Session: 641. Chronic Lymphocytic Leukemias: Basic and Translational: Poster II
Hematology Disease Topics & Pathways:
Lymphoid Leukemias, CLL, assays, Diseases, Lymphoid Malignancies, Technology and Procedures, molecular testing
Methods: Subjects included 51 CLL patients and 12 healthy donors to obtain controls B-cell repertoires. BIOMED-2 PCR was performed according to the recommendation of the ERIC group. ARTISAN PCR was performed as earlier described by our group (Koning et al.). BIOMED-2 amplicons were sequenced by Sanger and ONT. ARTISAN PCR amplicons were sequenced by ONT. Internal NGS validation was performed by comparing ONT vs PacBio sequencing. A bioinformatic pipeline was developed for mutational status, clonal space and non-clonal B-cell repertoire characterization.
Results: We performed a pre-validation step in 10 samples by comparing BIOMED-2 amplicons subject to Sanger sequencing vs ARTISAN amplicons measured by ONT sequencing. There was a 100% agreement in VDJ identification and mutational status classification. The VH genes coverage was significantly higher with Nanopore vs Sanger sequencing (mean coverage= 99.3% vs 88.4%) with an error rate of 2.5 variants/kb.
We then compared the ARTISAN-ONT performance with BIOMED-2 Sanger in an expansion cohort. ARTISAN-ONT performed with an equivalent mutational status classification in 96% of the cases (49/51). The correlation of IGHV homology was r = 0.85, p <0.0001. The sensitivity of ARTISAN-Nanopore was 91% and the specificity was 100%. In the discordant cases both methods lead to the identification of distinct clonal IGHV rearrangements. By ONT sequencing these cases had a low read count that could account for this discrepancy.
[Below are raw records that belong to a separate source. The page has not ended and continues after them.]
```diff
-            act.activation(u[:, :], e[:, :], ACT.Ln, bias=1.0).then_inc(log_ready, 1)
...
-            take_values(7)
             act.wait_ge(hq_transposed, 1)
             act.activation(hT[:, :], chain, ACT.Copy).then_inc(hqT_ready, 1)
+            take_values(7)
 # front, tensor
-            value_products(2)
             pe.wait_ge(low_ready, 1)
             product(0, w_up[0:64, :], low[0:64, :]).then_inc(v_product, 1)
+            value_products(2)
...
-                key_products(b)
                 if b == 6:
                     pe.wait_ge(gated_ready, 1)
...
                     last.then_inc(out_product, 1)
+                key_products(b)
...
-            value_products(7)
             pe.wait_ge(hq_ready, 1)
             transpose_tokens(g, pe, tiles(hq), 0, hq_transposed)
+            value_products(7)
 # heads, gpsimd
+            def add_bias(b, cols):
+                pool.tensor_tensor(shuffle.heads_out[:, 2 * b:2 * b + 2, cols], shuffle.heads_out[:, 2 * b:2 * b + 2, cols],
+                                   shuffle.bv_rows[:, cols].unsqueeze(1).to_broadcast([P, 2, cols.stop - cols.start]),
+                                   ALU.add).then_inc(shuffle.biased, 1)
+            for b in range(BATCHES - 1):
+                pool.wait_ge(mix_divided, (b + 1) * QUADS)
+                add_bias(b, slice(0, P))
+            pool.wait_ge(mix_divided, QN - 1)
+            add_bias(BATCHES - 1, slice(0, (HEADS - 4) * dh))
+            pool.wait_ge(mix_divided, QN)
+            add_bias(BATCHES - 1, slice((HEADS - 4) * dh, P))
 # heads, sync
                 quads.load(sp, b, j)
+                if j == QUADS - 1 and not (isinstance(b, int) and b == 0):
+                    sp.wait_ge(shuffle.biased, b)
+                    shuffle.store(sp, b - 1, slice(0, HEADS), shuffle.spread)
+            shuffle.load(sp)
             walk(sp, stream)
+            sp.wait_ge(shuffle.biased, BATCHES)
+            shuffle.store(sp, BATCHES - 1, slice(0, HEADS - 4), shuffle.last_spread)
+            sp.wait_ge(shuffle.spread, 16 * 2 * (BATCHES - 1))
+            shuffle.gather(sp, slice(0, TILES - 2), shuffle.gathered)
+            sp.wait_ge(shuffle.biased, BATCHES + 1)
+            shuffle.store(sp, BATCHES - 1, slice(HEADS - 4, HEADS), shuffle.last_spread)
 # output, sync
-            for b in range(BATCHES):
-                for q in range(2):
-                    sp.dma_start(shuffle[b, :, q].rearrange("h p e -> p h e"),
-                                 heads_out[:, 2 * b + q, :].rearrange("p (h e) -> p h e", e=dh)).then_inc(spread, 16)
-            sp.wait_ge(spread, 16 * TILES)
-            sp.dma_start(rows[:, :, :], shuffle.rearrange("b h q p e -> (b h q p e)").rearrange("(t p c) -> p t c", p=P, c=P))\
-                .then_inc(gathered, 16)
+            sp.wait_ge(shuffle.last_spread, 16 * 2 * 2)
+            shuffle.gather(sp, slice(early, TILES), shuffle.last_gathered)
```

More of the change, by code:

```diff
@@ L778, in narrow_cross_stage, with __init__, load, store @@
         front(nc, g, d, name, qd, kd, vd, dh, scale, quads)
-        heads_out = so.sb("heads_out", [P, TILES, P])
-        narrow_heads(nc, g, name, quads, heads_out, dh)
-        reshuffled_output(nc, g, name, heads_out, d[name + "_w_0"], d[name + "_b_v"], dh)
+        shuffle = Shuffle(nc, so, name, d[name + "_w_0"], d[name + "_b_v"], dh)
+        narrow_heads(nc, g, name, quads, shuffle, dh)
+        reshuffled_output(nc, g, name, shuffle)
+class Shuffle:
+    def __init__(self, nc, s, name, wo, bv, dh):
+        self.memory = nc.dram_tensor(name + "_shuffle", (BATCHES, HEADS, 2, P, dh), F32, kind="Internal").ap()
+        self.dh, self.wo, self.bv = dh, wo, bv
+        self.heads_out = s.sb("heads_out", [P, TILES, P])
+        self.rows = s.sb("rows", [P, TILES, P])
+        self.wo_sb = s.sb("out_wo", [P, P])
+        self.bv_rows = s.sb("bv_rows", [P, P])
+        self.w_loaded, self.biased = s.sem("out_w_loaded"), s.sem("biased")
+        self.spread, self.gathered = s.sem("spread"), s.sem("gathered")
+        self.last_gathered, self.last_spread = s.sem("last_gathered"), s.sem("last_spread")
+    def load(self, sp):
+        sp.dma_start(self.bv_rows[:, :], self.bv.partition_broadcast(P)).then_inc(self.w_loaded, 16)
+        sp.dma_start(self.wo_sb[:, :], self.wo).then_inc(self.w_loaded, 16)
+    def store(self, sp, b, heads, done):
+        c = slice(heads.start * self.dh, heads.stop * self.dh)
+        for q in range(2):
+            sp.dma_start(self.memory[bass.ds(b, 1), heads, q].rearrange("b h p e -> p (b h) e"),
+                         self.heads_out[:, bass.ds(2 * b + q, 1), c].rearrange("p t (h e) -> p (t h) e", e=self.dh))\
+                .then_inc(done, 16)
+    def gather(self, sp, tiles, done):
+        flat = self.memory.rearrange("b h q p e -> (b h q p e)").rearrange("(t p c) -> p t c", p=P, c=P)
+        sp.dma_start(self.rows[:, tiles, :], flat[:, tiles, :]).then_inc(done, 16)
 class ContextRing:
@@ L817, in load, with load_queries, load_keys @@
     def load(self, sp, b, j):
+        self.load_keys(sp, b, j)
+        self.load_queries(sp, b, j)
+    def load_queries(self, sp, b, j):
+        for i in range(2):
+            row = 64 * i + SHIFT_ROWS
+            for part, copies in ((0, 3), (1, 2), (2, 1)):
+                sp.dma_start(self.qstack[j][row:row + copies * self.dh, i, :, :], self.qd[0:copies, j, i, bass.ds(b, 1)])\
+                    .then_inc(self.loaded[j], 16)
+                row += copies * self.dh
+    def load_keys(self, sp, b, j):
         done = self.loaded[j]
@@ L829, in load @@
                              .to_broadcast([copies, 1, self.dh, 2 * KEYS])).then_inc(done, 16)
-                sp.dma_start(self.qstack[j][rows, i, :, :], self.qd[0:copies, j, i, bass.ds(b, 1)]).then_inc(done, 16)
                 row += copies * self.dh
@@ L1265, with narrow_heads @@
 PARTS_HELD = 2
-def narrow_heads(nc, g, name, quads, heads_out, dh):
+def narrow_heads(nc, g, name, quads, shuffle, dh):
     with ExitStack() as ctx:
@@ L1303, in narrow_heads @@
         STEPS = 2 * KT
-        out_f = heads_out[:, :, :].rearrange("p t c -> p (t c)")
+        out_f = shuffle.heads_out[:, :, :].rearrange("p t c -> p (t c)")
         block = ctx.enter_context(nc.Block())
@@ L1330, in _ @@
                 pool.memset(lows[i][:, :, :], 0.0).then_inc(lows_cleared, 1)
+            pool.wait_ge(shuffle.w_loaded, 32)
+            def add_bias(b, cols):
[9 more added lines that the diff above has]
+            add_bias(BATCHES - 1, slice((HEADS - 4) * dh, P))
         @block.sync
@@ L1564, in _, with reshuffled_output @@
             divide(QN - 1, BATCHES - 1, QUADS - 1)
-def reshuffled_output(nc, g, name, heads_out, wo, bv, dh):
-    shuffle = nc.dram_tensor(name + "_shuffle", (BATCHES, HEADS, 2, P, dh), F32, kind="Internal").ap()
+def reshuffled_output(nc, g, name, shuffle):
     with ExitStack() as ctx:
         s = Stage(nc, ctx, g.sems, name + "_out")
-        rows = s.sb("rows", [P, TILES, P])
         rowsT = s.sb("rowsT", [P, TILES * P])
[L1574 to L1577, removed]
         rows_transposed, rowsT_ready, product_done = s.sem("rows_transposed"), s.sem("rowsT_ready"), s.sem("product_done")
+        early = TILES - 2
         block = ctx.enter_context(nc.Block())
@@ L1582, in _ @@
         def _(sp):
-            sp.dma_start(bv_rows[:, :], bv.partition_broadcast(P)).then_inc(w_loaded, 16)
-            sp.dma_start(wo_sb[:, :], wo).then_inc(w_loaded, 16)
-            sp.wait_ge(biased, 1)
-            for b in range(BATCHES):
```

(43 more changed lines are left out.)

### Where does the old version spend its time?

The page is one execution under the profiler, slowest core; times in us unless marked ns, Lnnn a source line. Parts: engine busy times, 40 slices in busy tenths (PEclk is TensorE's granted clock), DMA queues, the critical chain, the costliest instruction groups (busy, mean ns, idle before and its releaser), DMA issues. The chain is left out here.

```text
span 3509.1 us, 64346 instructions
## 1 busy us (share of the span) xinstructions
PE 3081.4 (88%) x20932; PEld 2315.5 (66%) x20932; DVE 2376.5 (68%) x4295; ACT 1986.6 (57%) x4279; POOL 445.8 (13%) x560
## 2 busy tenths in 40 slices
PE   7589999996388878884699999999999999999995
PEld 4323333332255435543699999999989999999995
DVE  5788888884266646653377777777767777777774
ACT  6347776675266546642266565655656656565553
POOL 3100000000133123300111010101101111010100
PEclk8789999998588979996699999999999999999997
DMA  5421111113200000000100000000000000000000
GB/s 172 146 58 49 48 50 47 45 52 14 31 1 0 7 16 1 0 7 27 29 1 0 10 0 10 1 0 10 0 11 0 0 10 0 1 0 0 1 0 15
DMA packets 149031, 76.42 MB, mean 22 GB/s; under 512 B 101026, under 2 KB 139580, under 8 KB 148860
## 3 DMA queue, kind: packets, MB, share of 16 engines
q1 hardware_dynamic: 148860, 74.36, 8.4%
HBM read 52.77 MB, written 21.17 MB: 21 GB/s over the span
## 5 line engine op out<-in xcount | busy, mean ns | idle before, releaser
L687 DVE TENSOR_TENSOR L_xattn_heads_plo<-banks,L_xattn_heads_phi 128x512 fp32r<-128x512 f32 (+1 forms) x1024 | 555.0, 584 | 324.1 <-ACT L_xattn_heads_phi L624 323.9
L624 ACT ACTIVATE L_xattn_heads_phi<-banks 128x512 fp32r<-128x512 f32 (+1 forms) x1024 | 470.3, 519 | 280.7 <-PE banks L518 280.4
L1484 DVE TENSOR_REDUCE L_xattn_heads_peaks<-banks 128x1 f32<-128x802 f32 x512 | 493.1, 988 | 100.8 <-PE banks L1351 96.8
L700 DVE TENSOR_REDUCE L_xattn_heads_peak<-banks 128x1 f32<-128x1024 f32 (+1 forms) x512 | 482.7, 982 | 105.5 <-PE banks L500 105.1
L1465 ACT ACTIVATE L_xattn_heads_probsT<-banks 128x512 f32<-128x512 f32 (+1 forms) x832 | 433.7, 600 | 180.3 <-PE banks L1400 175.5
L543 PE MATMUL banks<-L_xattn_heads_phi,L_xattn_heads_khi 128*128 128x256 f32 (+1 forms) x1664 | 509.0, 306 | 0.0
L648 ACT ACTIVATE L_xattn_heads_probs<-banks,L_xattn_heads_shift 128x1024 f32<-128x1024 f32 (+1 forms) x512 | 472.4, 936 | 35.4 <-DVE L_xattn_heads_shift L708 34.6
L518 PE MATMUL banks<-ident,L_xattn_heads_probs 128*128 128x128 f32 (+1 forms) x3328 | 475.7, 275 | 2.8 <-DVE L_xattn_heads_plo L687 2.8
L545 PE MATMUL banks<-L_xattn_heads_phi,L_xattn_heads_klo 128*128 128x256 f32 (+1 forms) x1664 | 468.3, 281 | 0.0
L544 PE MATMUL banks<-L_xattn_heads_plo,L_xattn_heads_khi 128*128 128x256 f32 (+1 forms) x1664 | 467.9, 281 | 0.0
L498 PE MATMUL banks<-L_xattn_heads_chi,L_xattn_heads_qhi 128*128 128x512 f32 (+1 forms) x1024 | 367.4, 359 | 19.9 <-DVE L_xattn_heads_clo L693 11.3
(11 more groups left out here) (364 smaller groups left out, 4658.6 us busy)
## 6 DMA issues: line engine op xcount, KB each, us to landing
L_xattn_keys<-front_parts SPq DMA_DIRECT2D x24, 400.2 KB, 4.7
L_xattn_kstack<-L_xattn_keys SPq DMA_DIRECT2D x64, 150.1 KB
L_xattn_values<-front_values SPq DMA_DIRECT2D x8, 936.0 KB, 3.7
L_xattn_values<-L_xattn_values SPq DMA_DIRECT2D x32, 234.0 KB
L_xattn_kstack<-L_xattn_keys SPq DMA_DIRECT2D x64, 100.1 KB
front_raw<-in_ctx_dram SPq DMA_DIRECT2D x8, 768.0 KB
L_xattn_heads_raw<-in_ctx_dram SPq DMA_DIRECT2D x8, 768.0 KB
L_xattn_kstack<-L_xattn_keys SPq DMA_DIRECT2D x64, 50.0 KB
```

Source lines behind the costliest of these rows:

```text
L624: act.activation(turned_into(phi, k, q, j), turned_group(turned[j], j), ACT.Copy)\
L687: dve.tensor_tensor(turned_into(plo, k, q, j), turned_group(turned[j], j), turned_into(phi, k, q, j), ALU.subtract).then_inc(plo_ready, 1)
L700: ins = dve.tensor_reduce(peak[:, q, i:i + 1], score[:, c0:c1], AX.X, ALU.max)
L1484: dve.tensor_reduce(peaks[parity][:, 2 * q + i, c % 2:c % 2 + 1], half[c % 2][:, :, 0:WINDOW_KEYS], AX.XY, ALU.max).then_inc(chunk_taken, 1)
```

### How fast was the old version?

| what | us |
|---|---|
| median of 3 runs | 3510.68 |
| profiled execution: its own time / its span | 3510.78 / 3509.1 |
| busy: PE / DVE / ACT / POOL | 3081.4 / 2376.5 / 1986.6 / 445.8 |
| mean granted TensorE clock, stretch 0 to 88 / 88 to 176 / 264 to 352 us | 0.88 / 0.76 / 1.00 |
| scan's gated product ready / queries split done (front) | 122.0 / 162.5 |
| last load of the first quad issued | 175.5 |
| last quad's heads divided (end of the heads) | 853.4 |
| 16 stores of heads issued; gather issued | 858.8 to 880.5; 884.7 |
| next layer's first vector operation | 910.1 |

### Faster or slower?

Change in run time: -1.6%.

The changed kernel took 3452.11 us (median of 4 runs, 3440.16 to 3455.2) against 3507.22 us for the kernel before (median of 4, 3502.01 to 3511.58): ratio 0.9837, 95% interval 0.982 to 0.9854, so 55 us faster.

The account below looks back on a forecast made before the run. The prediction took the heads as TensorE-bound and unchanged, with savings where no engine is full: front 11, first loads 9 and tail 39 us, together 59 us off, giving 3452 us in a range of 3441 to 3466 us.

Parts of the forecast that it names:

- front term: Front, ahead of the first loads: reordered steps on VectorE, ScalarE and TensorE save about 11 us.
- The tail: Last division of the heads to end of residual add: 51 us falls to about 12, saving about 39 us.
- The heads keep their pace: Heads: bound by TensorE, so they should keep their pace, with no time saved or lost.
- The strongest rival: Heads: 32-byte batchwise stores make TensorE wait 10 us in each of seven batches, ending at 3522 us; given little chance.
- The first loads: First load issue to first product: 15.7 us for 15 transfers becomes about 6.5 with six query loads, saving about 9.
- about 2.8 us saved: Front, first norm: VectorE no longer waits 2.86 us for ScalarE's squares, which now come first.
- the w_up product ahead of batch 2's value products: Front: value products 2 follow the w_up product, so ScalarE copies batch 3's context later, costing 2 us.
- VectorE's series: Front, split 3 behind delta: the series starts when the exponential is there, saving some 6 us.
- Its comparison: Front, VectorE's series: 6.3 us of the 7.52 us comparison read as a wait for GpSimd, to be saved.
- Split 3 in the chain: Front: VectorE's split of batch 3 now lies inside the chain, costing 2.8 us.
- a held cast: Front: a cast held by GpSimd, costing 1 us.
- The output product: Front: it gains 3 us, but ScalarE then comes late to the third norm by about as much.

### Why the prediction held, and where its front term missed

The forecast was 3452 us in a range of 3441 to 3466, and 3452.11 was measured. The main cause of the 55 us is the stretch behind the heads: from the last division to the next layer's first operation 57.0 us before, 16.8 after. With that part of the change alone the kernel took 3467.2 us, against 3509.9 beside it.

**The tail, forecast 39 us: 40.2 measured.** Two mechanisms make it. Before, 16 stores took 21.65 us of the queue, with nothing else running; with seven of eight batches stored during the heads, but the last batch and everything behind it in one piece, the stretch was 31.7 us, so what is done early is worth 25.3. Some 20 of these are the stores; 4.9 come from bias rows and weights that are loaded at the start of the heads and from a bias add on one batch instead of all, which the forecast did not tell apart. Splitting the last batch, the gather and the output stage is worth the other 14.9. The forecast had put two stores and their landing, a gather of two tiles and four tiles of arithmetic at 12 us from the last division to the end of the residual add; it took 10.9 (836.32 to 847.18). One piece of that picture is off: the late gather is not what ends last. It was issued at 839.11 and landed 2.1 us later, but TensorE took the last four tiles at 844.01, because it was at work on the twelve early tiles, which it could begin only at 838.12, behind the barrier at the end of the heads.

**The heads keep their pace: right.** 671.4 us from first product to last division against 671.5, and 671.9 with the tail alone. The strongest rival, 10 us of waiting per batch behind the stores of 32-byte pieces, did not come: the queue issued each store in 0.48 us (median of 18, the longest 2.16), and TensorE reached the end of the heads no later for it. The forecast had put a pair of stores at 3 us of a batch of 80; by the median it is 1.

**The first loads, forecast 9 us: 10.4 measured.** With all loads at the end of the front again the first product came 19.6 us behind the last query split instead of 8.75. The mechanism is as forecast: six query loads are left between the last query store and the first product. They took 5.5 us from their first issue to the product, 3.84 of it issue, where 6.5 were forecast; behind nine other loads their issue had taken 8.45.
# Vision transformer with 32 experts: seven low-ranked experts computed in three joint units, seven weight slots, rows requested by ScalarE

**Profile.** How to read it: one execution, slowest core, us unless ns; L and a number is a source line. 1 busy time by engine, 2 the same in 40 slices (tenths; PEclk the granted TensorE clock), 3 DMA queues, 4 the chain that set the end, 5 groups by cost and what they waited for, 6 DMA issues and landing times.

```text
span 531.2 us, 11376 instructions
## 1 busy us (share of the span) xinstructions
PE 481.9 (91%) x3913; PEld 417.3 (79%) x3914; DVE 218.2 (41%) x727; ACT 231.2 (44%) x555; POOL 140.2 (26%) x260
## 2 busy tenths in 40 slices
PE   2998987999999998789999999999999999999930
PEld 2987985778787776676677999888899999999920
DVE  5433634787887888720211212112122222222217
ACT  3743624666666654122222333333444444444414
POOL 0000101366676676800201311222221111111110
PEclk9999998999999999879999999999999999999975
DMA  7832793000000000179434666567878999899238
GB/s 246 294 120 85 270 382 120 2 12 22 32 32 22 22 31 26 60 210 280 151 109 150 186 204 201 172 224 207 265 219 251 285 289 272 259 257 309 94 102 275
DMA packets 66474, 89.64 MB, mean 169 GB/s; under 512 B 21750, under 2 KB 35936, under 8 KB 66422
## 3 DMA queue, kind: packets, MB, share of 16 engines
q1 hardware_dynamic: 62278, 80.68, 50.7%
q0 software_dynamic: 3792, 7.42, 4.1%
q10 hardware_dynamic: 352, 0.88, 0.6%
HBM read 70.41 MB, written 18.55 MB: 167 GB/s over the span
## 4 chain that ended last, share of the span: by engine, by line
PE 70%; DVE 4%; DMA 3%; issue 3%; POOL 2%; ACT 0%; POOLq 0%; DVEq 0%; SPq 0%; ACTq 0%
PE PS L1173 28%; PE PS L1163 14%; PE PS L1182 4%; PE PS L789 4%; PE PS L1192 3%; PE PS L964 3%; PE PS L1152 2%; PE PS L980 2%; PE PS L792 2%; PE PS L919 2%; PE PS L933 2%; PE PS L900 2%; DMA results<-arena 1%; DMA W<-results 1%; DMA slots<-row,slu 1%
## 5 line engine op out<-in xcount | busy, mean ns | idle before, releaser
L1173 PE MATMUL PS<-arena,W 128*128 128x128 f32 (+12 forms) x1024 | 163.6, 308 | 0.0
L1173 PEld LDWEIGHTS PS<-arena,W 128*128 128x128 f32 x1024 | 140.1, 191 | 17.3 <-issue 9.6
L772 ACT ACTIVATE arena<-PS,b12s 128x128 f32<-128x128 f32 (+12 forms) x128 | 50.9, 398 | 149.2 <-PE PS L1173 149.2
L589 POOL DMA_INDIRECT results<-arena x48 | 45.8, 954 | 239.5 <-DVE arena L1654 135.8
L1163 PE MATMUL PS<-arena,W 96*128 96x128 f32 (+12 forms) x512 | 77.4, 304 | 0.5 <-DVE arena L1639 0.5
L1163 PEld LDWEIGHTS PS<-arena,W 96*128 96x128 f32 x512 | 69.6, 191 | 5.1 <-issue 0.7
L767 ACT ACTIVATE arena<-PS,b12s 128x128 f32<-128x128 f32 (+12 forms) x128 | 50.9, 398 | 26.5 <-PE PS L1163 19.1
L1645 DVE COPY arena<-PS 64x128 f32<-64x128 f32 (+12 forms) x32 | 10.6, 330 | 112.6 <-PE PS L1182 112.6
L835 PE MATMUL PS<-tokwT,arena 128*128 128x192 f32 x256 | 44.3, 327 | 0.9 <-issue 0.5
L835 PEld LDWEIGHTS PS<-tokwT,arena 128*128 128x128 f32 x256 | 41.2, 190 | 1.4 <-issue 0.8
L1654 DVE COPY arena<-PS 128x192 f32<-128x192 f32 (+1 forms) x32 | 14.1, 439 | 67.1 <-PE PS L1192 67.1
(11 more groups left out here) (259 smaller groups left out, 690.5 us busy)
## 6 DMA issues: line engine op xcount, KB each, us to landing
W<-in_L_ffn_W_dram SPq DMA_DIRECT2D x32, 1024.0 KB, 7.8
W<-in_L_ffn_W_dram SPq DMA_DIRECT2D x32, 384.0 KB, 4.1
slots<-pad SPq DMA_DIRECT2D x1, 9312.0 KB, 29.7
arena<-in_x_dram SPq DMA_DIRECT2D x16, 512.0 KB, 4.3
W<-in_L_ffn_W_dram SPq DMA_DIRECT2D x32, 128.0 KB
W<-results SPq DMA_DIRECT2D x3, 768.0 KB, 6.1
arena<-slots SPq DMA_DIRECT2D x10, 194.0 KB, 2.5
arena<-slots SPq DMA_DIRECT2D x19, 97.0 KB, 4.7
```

Since ARTISAN-Nanopore allows the characterization of the full B-cell repertoire, we further analyzed its characteristics contrasting with the repertoire of healthy donors.
ARTISAN-Nanopore allowed the unequivocal detection of overexpressed clonal reads in all cases, healthy donors showed no evidence of clonal expansion. The Clonal Space (CS, i.e., proportion of clonal reads/non-clonal reads) was 0.66 for M-CLL and 0.71 for UM-CLL. One sample showed bi-clonality with two overexpressed clonal rearrangements.
Healthy donors showed an average repertoire richness of 1178 vs 2806 in M-CLL and 2817 in UM-CLL as assessed by 0D Hill Index. CLL showed a significant lower number of common rearrangements: 63 in UM-CLL, 31 in M-CLL as compared with 1076 in healthy donors. On the other hand, CLL cases showed higher mean aminoacidic charge and larger CDR3 mean length on non-clonal B-cells (charge 0.75 in M-CLL, 0.58 in UM-CLL vs 0.15 in healthy donors; CDR3 length 18.2 aa in M-CLL, 19.55 in UM-CLL and 15.8 in healthy donors). This data indicates disturbances in the diversity and composition of the remaining non-clonal B-cell repertoire in CLL.
Conclusion: Here we present an amplicon NGS-based strategy to determine the IGHV mutational status and the size of the occupied clonal space by the tumor clone, which also enables the characterization of the non-clonal B-cell repertoire in CLL patients. The strategy it fast, reliable, shows high specificity and sensitivity. This method relies on ONT sequencing, thus implies a relatively low investment being suitable for small laboratories around the world. This new methodology represents a cost-effective approach that should facilitate molecular testing availability in CLL.
Disclosures: No relevant conflicts of interest to declare.